THE TASK
Each line of the data holding "maximum" should be found and copied.

---+---

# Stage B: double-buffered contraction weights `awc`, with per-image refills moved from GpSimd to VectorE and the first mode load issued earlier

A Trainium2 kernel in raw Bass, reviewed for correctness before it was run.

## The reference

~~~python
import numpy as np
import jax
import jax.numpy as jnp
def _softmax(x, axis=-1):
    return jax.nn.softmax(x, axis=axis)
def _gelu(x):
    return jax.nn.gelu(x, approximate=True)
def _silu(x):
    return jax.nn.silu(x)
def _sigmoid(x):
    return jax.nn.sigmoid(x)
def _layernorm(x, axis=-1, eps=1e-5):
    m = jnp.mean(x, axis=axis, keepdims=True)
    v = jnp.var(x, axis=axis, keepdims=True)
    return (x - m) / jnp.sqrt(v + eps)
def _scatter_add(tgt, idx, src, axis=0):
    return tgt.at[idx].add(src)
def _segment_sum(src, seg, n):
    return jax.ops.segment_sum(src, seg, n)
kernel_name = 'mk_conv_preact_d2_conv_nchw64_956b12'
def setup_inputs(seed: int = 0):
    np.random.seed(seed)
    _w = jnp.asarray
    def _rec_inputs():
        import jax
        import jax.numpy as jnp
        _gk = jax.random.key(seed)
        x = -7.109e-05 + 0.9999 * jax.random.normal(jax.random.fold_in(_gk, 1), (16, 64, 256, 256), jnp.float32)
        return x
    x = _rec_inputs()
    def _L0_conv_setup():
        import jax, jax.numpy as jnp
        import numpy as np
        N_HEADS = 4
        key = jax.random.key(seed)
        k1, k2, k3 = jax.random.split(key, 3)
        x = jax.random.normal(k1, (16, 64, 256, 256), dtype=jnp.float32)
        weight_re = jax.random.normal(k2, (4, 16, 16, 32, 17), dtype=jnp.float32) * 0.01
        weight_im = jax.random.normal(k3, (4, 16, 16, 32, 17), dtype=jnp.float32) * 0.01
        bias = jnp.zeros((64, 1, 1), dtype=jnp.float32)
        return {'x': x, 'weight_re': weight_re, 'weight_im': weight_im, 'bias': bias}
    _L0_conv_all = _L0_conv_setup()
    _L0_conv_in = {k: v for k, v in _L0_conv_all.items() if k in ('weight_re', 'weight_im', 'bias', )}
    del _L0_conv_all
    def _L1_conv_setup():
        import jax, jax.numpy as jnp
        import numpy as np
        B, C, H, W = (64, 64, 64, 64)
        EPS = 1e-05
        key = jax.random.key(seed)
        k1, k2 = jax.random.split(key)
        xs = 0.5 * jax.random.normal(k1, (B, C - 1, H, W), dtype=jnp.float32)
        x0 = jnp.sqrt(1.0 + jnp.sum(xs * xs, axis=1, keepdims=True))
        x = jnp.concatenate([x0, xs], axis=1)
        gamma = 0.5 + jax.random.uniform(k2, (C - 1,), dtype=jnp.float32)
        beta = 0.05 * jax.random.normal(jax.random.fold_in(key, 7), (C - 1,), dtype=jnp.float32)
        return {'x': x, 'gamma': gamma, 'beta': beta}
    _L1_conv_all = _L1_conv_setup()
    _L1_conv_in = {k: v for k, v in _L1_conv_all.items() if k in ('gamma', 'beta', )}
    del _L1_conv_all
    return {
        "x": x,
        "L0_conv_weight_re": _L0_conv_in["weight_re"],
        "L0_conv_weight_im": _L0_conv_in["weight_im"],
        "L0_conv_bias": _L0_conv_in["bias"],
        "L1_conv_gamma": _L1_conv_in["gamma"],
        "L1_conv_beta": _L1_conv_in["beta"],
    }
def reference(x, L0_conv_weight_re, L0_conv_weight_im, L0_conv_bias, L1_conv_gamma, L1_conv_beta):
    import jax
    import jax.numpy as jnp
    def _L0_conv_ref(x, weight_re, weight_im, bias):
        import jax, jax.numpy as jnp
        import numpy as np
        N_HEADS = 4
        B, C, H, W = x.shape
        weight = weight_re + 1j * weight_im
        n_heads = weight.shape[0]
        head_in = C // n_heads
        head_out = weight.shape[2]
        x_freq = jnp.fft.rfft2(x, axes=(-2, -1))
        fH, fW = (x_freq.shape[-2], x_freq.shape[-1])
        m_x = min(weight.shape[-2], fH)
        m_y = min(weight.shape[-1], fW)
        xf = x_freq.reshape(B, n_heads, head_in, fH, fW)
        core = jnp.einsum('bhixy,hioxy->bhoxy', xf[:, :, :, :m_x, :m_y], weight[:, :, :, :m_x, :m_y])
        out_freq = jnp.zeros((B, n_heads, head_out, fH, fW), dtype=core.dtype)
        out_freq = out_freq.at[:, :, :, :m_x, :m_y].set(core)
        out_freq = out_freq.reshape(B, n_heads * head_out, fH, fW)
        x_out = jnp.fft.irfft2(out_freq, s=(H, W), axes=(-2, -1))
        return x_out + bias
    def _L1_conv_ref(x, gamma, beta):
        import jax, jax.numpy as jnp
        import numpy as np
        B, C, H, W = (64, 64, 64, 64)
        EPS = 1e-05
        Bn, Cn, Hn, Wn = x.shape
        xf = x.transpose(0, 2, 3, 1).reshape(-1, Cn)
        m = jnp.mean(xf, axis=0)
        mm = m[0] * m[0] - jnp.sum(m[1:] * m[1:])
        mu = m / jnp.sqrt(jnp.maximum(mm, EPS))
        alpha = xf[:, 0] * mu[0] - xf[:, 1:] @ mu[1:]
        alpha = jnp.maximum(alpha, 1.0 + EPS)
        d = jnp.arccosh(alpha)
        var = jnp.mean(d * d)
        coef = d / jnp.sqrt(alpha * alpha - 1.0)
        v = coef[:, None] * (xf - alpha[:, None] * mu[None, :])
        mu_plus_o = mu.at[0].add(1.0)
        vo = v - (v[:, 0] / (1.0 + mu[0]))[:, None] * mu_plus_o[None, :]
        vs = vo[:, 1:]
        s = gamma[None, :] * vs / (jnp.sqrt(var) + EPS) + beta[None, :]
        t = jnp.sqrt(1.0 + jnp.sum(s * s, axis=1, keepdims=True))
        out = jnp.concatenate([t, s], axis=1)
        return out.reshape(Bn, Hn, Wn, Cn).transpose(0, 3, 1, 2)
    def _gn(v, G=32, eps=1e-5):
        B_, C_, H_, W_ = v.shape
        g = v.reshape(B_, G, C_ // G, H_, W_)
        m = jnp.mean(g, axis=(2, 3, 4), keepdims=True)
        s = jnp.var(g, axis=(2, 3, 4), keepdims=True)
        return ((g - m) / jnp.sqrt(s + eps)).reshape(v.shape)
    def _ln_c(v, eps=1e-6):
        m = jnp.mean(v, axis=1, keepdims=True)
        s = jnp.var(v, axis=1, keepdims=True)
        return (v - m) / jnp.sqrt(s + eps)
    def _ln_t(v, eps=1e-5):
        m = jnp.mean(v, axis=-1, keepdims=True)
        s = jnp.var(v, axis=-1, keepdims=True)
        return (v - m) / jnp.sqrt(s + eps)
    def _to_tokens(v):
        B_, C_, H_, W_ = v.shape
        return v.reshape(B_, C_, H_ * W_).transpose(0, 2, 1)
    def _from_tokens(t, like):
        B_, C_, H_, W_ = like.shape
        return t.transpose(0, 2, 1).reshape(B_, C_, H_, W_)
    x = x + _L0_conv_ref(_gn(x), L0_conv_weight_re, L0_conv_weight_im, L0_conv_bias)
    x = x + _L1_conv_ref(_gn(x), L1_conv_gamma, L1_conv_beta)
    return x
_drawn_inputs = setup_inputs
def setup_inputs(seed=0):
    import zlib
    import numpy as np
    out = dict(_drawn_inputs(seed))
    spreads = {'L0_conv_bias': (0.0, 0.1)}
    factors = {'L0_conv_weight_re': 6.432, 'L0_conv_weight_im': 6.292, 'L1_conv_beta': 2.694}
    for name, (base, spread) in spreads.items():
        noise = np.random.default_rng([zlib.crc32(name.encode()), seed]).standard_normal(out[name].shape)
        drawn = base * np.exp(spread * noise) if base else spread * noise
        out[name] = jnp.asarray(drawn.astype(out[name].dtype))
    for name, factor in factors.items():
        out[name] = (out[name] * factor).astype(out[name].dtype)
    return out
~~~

---+---

RESULT BELOW
        mu = m / jnp.sqrt(jnp.maximum(mm, EPS))
        alpha = jnp.maximum(alpha, 1.0 + EPS)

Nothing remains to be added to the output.